Cloning, Expression And Functional Characterization Of The Ferritin M Of Paralichthys Olivaceus

In this study, two-dimensional electrophoresis(2-DE) combined with mass spectrometry(MALDI-TOF MS/MS) were conducted to examine flounder proteins altered in expression at 12 h post Edwardsiella tarda infection. Twenty differentially expressed proteins from spleen of flounder were identified, and one of the upreguleted protein ferritin was deep researched.Ferritin is an evolutionarily conserved protein that plays a vital role in maintaining iron homeostasis. In this study, we identified a ferritin M(PoFerM) from Japanese flounder(Paralichthys olivaceus) and analyzed its biological property. PoFerM is composed of 176 amino acid residues and contains the conserved ferroxidase site and the ferrihydrite nucleation center typical of M ferritins.Expression of PoFerM occurred in multiple tissues and was most abundant in blood.
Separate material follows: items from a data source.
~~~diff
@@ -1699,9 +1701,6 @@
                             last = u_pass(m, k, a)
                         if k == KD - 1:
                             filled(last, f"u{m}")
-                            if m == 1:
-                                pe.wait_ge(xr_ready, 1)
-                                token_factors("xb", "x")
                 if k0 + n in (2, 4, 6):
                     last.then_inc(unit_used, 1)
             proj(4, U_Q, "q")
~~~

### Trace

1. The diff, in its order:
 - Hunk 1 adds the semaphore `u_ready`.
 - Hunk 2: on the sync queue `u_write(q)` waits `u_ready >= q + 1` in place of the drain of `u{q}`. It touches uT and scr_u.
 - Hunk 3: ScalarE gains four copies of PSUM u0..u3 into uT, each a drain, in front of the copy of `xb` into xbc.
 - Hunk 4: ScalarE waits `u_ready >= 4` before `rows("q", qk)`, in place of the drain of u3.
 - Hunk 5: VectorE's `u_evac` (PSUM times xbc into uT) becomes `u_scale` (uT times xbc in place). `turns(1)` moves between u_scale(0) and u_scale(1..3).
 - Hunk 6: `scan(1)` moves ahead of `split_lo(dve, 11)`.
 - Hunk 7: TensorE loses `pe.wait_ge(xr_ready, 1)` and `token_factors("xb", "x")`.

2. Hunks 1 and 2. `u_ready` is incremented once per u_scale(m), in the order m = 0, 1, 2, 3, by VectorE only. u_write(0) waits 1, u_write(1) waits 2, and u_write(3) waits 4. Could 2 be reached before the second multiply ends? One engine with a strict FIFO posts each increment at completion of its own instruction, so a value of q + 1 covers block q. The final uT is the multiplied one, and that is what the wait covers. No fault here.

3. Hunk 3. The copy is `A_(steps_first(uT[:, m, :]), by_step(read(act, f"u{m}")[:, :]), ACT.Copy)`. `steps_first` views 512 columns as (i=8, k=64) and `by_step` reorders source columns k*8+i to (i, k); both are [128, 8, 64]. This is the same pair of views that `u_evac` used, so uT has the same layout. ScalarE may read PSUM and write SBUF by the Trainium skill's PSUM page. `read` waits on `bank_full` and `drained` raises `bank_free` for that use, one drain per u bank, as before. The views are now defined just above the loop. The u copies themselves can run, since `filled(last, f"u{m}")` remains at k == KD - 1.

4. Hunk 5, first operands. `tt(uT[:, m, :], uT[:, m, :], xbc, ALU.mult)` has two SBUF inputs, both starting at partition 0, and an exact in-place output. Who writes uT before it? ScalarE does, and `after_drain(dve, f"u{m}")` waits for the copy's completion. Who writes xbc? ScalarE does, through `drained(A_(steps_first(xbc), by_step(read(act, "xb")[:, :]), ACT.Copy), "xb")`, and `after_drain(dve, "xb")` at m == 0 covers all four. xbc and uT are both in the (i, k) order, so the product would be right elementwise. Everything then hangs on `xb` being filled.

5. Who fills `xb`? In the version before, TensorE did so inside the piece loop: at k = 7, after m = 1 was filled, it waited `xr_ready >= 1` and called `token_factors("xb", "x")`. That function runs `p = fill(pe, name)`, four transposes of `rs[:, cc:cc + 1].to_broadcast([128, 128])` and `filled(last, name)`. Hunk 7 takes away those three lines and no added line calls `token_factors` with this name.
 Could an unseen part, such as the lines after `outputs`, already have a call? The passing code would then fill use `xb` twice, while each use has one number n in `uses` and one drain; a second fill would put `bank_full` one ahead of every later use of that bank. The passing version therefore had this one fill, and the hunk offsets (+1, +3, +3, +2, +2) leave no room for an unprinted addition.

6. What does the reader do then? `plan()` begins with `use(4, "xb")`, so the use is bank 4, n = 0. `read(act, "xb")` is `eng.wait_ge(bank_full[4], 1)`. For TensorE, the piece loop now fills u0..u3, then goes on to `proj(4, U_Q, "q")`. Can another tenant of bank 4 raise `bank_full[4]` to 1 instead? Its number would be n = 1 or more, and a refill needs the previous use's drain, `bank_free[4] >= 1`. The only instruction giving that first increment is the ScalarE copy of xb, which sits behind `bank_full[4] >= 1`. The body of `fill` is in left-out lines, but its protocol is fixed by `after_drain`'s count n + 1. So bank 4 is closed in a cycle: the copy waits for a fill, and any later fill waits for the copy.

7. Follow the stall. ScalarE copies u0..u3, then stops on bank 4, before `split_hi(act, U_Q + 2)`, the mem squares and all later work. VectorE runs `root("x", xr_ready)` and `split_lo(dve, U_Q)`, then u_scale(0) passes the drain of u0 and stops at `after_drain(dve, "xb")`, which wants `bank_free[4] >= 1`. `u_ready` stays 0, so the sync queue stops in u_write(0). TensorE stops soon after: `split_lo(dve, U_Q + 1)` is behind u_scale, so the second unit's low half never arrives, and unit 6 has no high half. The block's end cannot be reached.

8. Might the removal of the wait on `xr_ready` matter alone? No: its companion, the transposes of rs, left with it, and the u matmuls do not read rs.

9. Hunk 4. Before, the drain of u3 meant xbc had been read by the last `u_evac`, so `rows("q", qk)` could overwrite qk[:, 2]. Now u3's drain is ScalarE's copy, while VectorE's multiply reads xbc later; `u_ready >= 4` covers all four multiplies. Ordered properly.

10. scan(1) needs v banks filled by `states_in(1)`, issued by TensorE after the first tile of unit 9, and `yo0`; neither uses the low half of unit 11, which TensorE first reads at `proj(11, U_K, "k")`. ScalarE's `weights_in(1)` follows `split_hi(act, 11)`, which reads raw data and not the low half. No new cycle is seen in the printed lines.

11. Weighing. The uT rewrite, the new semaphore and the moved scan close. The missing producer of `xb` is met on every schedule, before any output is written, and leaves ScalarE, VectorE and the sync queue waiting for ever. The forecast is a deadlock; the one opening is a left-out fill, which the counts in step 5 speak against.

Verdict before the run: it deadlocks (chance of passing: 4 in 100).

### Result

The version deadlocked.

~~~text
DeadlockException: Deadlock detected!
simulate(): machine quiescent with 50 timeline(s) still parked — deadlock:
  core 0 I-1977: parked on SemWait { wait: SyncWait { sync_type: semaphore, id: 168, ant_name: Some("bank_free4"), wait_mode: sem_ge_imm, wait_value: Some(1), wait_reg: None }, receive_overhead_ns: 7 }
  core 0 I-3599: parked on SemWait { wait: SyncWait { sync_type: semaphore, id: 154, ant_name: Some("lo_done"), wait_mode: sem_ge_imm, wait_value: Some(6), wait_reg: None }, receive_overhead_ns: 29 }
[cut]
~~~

Bacterial infection upregulated PoFerM expression in head kidney, spleen, and liver in a time-dependent manner. Recombinant PoFerM(rPoFerM) purified from Escherichia coli exhibited iron-chelating activity and inhibited bacterial growth, whereas rPoFerMM, the mutant protein that bears alanine substitution at two conserved residues of the ferroxidase center and the ferrihydrite nucleation center, failed to do so.Oxidative protection analysis showed that rPoFerM, but not rPoFerMM, was able to alleviate the deleterious effect caused by hydroxyl radicals through Fenton-type reactions on plasmid DNA and primary flounder cells. Furthermore, E. coli expressing rPoFerM, but not rPoFerMM, exhibited significantly increased survival capacity upon H2O2 exposure. Together these results indicate that PoFerM is an iron chelator with antimicrobial and antioxidative properties, all which depend on the conserved ferroxidase center and the ferrihydrite nucleation site.